Pauline Hillier n'épargne rien des conditions terribles de détention, les odeurs, la saleté, les cafards, la chaleur, la brutalité des gardiennes, la promiscuité, le manque d'intimité, etc. mais démontre la solidarité qui règne dans ce pavillon, un peu moins violent que les autres, qui rassemble vingt-sept femmes de tous âges, de toutes conditions, de toutes origines dans un espace si réduit que certaines sans lit couchent par terre, tête bêche avec une autre.
Trouvant le subterfuge de lire dans les lignes de la main, “La voyante”, comme elle est surnommée au début, entre en contact avec certaines de ces femmes. Et ce simple geste du toucher suffit à libérer la confiance pour que chacune raconte un peu de son histoire. de celle qui affirme,
Pauline Hillier devient celle qui écoute et accueille.
Et, les portraits de ces femmes que
Pauline Hillier nous transmet prennent consistance : La Cabrane, cheffe du pavillon d'et sa vie de “mord-la-poussière”, Fuite et sa foi opportuniste, Hafida la généreuse au ventre qui s'impose, la si vieille Boutheina et ses médicaments secrets, mais aussi Samira, Chafia l'insomniaque, Warda et tant d'autres.

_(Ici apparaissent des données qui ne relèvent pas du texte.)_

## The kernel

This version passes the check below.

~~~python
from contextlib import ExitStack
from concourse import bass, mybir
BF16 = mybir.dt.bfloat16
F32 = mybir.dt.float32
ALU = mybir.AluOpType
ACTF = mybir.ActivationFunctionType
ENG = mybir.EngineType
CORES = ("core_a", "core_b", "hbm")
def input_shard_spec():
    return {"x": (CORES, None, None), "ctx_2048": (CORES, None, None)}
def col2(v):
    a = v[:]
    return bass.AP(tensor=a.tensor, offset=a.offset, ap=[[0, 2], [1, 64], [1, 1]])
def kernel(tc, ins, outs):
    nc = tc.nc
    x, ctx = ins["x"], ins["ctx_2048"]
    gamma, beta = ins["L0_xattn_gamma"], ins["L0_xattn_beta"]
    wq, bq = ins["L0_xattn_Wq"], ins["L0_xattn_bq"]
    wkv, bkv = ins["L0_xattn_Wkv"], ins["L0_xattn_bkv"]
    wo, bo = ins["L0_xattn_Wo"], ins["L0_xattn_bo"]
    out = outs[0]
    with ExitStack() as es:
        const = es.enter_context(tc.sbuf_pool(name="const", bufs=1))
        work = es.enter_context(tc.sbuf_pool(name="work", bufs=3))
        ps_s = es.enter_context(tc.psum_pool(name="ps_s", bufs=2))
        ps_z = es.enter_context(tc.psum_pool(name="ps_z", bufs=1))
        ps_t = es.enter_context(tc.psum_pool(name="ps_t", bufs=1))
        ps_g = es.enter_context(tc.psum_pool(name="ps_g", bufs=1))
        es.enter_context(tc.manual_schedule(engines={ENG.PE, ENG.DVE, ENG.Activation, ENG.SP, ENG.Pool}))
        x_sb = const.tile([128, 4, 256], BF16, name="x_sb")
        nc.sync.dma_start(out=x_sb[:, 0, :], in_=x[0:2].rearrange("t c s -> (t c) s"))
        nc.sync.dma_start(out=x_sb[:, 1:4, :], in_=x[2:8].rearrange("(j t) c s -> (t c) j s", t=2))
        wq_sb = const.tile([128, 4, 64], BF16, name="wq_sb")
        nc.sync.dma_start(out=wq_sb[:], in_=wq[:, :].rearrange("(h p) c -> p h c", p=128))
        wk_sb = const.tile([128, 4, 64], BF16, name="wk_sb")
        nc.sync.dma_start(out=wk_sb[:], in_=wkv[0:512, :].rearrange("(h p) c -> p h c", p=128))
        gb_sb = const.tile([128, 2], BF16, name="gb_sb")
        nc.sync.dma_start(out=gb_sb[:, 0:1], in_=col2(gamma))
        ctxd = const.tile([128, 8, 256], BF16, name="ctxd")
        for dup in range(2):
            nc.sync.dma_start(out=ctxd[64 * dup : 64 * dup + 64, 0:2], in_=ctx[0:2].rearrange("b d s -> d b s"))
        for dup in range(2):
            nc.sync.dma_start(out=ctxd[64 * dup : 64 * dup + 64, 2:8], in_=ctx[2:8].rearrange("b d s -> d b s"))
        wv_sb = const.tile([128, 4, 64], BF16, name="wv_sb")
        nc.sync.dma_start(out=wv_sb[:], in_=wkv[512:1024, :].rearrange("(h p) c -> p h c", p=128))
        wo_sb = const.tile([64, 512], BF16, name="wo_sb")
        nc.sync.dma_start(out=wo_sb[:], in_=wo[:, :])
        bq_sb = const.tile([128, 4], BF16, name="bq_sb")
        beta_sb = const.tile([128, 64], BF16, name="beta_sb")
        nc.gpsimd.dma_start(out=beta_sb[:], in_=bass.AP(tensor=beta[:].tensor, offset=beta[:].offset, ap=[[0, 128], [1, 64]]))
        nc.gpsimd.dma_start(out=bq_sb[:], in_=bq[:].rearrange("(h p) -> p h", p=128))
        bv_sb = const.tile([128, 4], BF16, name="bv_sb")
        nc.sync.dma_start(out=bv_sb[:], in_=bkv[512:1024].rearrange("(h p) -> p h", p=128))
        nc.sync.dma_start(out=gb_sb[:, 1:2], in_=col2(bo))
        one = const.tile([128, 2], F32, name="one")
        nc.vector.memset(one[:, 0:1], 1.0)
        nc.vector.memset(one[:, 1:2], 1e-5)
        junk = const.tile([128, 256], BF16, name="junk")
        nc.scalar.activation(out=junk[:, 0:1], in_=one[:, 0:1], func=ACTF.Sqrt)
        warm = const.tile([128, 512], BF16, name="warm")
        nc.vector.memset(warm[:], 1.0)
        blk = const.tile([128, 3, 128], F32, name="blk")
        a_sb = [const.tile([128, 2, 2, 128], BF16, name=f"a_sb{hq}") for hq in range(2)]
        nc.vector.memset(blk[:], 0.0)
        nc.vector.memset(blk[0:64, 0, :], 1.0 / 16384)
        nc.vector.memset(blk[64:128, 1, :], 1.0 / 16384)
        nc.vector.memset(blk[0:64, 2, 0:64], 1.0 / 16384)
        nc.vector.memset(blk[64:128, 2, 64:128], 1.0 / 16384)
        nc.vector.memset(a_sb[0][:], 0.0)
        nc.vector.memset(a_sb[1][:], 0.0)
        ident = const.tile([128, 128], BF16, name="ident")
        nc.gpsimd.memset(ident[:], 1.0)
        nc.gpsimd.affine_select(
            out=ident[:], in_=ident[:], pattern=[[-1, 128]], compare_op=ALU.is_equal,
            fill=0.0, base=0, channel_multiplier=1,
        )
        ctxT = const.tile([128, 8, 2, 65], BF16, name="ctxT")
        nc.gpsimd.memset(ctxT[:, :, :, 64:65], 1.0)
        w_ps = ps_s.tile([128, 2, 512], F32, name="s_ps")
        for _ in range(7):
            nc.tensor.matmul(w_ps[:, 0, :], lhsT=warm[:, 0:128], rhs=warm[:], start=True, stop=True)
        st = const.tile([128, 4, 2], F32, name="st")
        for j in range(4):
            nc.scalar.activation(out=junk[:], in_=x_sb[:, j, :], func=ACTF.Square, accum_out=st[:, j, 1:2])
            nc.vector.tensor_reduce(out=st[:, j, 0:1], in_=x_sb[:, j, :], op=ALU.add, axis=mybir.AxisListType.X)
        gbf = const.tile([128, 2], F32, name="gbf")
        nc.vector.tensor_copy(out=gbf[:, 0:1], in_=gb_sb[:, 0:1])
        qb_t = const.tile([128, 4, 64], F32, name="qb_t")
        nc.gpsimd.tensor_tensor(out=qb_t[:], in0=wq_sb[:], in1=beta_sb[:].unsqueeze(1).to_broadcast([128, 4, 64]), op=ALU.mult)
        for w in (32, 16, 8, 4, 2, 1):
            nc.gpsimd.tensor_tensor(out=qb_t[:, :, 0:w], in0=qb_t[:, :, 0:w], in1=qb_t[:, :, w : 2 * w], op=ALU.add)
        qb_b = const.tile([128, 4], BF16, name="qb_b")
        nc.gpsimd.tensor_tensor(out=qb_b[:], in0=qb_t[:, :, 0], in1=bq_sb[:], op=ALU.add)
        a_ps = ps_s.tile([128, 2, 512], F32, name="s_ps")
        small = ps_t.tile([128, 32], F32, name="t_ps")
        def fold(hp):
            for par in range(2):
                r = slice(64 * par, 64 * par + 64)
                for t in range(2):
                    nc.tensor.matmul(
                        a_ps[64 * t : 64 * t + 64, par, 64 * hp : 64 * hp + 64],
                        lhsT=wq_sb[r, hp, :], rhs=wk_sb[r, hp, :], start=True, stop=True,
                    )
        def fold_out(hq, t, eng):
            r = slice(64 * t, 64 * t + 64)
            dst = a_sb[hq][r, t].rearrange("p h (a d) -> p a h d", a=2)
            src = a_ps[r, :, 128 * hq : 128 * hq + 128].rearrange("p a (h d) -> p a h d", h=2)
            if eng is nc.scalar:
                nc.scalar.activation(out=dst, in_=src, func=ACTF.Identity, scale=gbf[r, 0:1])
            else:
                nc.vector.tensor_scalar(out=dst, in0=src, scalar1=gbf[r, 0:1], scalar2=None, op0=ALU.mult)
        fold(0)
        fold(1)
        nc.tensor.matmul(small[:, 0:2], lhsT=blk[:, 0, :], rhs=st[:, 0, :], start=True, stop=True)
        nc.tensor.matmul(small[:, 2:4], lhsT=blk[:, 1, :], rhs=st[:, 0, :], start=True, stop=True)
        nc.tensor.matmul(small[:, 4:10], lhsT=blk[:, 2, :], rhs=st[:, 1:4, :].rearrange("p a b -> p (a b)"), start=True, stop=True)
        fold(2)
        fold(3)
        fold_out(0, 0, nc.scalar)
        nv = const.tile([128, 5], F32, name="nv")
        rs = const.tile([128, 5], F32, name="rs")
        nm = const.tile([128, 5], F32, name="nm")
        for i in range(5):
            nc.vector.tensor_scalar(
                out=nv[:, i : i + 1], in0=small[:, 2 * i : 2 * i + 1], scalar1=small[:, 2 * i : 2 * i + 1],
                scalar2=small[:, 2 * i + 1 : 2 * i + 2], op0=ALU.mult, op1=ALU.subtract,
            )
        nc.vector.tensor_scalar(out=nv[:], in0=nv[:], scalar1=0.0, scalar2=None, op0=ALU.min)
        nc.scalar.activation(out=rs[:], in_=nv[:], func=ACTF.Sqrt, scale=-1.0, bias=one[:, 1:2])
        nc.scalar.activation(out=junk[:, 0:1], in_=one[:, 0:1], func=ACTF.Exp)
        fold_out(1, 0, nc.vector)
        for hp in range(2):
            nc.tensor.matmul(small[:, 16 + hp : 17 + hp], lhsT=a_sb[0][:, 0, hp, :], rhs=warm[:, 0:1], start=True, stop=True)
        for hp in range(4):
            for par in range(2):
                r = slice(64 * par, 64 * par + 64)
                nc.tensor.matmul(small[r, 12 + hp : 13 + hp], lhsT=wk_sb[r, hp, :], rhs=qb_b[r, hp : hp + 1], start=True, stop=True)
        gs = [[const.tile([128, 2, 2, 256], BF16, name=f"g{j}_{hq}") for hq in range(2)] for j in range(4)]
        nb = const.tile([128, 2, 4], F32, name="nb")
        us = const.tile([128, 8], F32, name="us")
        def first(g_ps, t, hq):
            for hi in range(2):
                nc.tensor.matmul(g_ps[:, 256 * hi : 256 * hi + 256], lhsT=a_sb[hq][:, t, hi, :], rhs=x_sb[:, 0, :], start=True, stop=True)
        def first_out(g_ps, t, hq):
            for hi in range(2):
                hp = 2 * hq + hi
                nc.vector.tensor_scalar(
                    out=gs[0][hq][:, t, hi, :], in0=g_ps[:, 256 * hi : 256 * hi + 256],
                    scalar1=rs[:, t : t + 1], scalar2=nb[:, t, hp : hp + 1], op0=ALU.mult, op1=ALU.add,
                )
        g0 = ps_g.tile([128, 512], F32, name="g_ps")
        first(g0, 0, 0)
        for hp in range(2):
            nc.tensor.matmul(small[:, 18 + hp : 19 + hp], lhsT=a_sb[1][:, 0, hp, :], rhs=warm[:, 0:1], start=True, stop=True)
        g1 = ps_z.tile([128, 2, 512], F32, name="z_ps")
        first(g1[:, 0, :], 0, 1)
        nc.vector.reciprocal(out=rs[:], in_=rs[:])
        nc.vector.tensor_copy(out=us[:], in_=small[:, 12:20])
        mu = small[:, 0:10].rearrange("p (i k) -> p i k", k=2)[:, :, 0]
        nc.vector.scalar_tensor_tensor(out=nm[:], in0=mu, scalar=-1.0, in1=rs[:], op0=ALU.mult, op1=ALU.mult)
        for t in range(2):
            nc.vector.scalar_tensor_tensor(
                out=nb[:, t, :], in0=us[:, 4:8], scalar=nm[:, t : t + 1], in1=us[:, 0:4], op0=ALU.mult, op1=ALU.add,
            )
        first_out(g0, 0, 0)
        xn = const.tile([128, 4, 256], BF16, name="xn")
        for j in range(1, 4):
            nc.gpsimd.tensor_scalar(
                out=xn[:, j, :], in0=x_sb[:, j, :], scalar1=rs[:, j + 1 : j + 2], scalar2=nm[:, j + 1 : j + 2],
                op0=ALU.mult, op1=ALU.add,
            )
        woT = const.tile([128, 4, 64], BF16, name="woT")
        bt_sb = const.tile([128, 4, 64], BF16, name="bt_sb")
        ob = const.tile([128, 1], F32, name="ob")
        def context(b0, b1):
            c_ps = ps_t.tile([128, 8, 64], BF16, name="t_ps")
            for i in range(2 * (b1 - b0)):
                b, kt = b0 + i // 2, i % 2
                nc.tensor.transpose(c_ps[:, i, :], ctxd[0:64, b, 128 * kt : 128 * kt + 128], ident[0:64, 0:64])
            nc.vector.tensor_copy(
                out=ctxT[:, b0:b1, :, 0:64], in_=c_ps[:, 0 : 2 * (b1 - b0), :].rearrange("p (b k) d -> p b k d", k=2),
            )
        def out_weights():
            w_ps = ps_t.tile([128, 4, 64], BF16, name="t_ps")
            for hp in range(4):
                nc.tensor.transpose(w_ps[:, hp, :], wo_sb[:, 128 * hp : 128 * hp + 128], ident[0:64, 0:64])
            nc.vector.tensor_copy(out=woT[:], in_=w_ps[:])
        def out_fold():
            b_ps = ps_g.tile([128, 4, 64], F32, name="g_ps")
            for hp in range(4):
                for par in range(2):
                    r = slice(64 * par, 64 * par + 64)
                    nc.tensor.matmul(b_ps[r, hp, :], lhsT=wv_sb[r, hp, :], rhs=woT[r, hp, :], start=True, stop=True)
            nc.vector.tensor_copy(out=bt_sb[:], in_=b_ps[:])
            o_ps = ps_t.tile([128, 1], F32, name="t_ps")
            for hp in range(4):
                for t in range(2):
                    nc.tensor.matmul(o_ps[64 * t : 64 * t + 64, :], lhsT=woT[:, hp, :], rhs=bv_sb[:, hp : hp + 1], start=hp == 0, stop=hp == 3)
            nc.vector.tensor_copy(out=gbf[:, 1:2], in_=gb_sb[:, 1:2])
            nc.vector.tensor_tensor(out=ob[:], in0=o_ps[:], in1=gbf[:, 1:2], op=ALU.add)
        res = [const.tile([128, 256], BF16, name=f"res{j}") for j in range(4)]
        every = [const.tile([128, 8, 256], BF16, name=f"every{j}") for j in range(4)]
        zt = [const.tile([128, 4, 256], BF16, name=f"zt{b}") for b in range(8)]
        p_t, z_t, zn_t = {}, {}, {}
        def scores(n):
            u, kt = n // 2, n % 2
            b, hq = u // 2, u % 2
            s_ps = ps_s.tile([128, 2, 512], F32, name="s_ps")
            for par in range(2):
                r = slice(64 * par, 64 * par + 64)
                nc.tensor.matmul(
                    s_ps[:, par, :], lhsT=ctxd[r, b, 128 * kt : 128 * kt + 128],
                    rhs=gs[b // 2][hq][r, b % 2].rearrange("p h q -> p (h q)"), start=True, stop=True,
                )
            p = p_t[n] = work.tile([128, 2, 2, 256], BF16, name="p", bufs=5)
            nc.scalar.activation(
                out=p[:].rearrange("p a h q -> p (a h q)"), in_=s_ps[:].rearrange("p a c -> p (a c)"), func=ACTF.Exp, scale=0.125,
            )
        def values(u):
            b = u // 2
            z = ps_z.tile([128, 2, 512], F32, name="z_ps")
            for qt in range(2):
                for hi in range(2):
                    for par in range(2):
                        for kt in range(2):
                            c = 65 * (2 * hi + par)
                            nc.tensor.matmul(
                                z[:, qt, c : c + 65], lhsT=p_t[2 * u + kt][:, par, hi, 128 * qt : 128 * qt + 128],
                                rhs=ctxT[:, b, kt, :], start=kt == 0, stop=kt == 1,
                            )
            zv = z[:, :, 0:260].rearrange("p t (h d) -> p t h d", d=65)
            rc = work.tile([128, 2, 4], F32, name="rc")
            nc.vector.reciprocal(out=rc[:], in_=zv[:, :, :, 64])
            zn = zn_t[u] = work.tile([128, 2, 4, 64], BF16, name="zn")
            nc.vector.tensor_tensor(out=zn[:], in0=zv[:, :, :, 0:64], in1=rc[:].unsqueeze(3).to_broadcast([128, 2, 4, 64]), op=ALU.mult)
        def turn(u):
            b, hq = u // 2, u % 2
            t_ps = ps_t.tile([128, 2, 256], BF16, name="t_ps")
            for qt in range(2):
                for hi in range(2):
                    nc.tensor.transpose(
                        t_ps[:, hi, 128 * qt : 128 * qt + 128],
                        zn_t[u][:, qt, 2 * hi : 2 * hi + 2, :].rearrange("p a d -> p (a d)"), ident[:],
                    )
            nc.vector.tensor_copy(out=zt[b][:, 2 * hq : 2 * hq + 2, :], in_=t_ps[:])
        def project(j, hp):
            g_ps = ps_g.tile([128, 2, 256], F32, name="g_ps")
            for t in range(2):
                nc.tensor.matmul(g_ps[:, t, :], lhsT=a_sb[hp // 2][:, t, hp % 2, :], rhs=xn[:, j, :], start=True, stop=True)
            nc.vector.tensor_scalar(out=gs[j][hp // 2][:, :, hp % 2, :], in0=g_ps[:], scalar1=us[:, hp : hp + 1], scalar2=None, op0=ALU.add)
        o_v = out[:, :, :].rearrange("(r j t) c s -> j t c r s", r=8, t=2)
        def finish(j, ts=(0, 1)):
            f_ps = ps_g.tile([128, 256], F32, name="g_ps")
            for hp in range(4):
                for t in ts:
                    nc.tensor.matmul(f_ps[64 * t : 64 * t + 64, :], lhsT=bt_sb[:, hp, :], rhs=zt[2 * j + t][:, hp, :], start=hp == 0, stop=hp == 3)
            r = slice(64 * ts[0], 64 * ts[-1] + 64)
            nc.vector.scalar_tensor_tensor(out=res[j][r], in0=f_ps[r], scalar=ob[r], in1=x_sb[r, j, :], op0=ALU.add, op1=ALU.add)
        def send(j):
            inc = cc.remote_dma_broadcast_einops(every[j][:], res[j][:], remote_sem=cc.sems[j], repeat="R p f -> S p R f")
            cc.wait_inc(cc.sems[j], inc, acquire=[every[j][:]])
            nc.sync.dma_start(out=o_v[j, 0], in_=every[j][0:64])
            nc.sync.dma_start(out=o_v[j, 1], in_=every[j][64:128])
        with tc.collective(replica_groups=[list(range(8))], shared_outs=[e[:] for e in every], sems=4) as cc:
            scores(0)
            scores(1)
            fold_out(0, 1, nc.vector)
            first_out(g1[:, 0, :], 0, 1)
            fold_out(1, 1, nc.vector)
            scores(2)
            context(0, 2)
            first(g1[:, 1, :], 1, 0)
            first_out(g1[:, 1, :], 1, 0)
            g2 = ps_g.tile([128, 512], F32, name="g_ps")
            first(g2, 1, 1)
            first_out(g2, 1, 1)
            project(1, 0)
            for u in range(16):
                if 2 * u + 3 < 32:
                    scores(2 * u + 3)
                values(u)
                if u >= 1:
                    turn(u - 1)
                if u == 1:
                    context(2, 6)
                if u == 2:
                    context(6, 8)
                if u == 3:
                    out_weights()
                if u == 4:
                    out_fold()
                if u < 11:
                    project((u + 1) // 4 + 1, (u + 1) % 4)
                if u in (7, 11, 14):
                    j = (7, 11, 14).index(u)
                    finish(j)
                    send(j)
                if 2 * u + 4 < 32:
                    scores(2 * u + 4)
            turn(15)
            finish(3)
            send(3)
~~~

Ayant emmené dans son voyage de contestation un seul livre,
Les Contemplations de
Victor Hugo, ce recueil de
poèmes lui servira, à la fois, d'instants d'évasion, de journal intime et de mémoire codée.
Pauline Hillier les a aimées ses Contemplées, femmes de rien, prisonnières ou matonnes, brutales ou désarmées, mais toutes bafouées par l'arbitraire qui leur dénie toute humanité.
Plus qu'un roman,
Les Contemplées sont un hommage au courage de ses femmes opprimées, réduites à l'état d'esclaves par un arbitraire sociétal, religieux et ancestral qui ne reconnaît à cette partie de l'humanité aucune liberté.
Une force de vie et des brins d'humour, quelque fois ironique pour accepter l'insoutenable, rendent la découverte de ce récit indispensable et aisé. Par contre, difficile de ne pas succomber à la révolte contre l'injustice en constatant les motifs d'incarcération, leurs conditions de vie, et les modalités d'une justice qui n'a de juste que le nom.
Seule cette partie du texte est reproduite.